Choosing the best multiple regression model

1/10/2020

Intro

Howdy! I'm Professor Curtis of Aspire Mountain Academy here with more statistics homework help. Today we're going to learn how to choose the best multiple regression model. Here's our problem statement. The accompanying table shows results from regressions performed on data from a random sample of 21 cars. The response variable is CITY (fuel consumption in miles per gallon). The predictor variables are WT (weight in pounds), DISP (engine displacement in liters) and HWY (highway fuel consumption in miles per gallon). If only one predictor variable is used to predict the CITY fuel consumption, which single variable is best and why?

Solution

OK, to solve this problem, we first need to take a look here at the table of regression equations that we have to select from. And if you notice we've got all sorts of different options here, but the ones that are going to be used are the ones here at the bottom that have only one predictor variable in them, because here in the problem statement we're only looking at the ones that have one predictor variable.

So to predict the best model, we're going to have to balance out optimum values for three different items here. The first is the P-value, the second is the adjusted R-squared value, and the third is the number of variables. The number of variables has already been taken care of for us from the restriction here in the problem statement. So all we have to do then is balance [the] P-value and adjusted R-squared value for the three possibilities here that have only one predictor variable.

Well, all of the equations have the same P-value, and it's the best P-value you could possibly have — zero.

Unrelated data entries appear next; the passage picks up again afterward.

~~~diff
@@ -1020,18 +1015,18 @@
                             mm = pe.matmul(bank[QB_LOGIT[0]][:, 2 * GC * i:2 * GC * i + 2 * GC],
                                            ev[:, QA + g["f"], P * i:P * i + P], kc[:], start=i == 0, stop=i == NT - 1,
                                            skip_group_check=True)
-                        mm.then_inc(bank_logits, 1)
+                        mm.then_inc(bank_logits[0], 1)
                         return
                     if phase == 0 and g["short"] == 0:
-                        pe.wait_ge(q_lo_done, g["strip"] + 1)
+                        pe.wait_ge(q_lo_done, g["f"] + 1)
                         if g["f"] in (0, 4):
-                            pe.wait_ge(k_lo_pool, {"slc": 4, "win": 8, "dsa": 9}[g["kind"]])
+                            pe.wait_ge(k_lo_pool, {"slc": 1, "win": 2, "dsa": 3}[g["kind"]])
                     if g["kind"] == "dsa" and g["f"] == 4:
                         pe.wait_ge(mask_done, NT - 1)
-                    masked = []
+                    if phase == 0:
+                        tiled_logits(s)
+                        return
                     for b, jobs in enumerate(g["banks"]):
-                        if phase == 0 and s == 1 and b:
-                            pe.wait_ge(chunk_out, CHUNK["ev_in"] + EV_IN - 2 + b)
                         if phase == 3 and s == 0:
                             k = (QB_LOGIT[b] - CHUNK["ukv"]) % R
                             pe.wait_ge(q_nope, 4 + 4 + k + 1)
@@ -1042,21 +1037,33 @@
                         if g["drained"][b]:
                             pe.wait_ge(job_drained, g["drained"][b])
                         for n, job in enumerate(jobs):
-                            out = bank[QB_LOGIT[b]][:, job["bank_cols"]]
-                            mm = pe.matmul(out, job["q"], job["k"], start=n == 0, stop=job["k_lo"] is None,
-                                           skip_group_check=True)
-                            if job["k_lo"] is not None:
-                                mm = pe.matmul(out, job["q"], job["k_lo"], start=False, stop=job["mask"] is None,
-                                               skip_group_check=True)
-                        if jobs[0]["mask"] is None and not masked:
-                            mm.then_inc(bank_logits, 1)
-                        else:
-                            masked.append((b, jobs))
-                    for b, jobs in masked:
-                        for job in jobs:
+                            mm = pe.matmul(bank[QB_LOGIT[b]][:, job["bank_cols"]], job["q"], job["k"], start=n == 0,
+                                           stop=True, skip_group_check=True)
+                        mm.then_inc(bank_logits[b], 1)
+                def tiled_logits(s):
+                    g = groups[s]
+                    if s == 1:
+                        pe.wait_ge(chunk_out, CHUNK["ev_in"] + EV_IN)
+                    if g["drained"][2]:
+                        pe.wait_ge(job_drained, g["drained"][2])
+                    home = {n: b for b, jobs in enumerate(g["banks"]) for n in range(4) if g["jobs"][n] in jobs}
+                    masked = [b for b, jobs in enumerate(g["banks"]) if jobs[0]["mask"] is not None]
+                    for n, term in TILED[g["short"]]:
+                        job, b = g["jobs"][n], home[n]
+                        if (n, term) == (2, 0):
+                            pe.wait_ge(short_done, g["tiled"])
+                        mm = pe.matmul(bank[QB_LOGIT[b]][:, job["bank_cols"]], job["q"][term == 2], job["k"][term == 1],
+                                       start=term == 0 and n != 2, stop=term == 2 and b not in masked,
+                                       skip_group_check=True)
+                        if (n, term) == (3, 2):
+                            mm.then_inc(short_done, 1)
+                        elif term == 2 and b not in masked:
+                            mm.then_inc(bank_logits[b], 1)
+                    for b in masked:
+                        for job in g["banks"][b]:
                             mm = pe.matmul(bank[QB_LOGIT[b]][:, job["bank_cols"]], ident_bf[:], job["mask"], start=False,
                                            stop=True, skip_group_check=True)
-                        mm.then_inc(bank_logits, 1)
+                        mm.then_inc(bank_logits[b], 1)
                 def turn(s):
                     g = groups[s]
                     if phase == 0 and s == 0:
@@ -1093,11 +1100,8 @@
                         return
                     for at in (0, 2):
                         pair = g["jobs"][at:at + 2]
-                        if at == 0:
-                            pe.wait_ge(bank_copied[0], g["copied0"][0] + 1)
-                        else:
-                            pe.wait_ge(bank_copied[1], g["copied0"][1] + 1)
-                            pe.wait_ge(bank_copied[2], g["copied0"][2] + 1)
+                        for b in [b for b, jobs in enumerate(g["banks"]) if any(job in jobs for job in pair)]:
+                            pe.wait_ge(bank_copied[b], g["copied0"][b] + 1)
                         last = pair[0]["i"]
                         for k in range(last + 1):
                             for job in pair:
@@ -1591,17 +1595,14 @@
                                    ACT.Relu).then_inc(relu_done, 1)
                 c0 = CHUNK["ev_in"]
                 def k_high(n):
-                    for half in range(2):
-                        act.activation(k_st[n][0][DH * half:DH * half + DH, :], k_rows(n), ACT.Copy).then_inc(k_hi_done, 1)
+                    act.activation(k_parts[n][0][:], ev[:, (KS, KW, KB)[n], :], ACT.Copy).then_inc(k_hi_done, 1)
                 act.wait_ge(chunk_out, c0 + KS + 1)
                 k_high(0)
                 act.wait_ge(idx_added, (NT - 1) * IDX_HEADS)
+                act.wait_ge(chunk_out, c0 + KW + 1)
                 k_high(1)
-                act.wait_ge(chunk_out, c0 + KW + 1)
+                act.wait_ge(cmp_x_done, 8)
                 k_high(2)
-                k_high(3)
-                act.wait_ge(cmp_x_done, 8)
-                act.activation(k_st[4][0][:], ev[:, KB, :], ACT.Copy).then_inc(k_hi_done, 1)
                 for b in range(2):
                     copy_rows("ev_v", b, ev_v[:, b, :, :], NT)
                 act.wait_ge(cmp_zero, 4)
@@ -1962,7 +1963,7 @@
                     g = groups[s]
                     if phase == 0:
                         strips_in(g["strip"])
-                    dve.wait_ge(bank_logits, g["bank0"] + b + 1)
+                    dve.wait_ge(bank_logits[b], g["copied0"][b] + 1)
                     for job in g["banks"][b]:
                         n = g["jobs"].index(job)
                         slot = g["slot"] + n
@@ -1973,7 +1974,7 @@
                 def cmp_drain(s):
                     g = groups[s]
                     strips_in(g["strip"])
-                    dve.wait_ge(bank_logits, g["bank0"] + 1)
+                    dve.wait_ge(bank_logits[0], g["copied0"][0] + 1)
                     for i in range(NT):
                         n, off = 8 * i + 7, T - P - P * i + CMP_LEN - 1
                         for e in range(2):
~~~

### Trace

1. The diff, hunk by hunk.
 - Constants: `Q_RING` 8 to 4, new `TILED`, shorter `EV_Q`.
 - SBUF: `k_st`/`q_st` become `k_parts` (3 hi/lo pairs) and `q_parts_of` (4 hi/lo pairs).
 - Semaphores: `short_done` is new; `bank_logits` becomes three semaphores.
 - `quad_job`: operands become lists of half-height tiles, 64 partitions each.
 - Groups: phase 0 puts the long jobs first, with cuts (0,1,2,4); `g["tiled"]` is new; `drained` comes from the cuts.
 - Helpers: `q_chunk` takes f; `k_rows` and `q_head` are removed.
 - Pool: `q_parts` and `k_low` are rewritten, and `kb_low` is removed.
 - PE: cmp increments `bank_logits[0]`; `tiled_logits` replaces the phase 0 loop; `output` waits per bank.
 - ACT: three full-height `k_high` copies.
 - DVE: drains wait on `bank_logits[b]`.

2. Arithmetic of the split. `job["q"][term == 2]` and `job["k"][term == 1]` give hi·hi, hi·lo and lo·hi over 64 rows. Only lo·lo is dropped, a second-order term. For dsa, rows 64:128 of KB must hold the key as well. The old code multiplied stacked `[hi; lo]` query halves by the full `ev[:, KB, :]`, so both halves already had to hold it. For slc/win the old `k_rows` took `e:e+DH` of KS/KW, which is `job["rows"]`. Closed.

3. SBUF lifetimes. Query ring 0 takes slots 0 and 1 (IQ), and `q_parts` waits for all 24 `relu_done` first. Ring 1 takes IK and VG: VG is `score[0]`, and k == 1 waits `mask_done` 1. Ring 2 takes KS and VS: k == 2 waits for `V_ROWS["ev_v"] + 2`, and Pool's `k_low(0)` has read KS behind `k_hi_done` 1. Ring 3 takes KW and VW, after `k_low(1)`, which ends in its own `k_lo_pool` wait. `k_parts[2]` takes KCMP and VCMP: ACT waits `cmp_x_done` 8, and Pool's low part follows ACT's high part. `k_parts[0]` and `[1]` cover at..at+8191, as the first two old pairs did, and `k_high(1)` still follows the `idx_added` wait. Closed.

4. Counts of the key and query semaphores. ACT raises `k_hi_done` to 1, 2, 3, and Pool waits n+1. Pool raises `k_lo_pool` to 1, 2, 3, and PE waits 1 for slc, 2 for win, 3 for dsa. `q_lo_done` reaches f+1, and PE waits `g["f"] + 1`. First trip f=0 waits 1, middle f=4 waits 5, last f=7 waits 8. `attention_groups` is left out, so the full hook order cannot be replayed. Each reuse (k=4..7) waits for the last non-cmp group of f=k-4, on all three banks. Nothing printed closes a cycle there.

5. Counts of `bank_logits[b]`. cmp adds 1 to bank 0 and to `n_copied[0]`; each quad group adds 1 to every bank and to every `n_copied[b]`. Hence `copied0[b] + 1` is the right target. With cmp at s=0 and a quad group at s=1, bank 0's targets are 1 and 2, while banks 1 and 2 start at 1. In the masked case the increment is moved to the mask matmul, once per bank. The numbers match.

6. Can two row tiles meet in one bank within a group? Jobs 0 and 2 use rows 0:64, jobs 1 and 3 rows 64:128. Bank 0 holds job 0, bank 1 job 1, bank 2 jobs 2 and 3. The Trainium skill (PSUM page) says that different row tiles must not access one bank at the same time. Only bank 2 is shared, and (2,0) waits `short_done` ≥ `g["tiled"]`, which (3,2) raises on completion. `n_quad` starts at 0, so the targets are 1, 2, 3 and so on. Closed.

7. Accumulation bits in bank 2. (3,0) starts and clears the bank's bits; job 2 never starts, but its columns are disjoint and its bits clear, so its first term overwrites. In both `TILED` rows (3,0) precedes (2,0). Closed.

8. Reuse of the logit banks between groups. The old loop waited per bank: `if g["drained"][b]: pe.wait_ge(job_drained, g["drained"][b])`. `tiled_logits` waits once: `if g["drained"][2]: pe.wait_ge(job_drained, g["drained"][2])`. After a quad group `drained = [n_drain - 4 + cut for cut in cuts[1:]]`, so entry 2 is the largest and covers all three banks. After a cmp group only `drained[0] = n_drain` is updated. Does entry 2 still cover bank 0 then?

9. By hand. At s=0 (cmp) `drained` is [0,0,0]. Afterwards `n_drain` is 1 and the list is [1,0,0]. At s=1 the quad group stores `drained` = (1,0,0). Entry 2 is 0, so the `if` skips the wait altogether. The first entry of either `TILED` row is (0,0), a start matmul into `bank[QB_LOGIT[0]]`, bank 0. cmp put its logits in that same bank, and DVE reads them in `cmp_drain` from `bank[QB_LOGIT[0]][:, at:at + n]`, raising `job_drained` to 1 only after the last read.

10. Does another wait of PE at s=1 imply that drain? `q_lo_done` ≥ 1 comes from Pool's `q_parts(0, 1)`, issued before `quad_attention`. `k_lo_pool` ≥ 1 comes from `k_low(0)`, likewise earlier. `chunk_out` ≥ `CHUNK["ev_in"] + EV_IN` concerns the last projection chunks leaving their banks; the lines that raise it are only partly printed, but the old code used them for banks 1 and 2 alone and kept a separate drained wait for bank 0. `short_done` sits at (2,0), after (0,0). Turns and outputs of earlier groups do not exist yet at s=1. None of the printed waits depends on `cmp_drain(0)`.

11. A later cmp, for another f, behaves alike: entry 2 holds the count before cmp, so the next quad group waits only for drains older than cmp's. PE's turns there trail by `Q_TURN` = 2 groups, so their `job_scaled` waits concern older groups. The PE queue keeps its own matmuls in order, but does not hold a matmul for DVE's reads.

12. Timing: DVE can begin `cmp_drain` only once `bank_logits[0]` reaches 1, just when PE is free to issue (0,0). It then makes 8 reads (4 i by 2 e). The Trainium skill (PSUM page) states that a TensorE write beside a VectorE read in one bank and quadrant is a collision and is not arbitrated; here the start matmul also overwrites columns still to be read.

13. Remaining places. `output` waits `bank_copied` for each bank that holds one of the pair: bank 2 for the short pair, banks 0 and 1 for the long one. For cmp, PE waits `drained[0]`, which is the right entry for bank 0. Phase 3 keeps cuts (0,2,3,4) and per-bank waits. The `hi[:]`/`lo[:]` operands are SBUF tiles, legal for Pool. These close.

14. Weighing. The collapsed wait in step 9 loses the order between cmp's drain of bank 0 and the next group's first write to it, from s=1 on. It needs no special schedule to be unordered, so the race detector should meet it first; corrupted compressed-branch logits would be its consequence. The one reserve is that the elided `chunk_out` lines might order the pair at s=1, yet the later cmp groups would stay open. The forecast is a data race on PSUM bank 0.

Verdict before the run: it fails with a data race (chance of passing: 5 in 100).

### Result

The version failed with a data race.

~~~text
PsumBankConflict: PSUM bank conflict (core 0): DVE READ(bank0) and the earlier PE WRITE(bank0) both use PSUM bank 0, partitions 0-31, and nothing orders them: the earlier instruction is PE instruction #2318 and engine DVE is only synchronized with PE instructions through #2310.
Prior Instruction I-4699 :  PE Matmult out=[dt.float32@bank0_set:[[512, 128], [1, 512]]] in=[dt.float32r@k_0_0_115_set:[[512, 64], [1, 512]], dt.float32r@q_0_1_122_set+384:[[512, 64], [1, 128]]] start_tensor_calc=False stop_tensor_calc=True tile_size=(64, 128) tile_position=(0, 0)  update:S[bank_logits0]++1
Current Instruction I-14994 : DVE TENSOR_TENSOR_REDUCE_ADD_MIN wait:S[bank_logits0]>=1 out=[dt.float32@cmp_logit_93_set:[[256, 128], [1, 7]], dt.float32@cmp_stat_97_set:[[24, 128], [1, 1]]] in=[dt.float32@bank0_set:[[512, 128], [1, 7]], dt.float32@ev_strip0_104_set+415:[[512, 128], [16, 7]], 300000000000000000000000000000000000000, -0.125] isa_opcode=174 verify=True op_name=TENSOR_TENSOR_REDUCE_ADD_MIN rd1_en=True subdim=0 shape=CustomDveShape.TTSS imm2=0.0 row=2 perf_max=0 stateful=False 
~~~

So we can't use the P-value to make a determination of which model is the best. So we have to look to [the] adjusted R-squared value. And the reason why you want to use the adjusted R-squared value and not the R-squared value is because the adjusted R-squared value is adjusted for the differing numbers of variables in the different models. That tends not to be a big deal with what we're looking at here because we're restricted to just one predictor variable. But normally you don't have that restriction. And so looking at the adjusted R-squared value is always preferred over the R-squared value.

So here we've got 0.696, 0.64 --- these are kind of in the same ballpark. And then right here, 0.92 --- [a] much better adjusted R-squared value for this last model here. So this is the one that we're going to select. It has the best combination of a small P-value, which is zero, and a large adjusted R-squared value, which you can see there in the table [is] 0.92. Good job!

And that's how we do it at Aspire Mountain Academy. Be sure to leave your comments below and let us know how good a job we did or how we can improve. And if your stats teacher is boring or just doesn't want to help you learn stats, go to aspiremountainacademy.com where you can learn more about accessing our lecture videos or provide feedback on what you'd like to see. Thanks for watching! We'll see you in the next video.

1 Comment

Ana Carol link

5/1/2023 09:42:53 am

Great explanation on how to choose the best multiple regression model based on P-value and adjusted R-squared value! Just out of curiosity, what would be the recommended approach to select the best model if all the adjusted R-squared values were similar?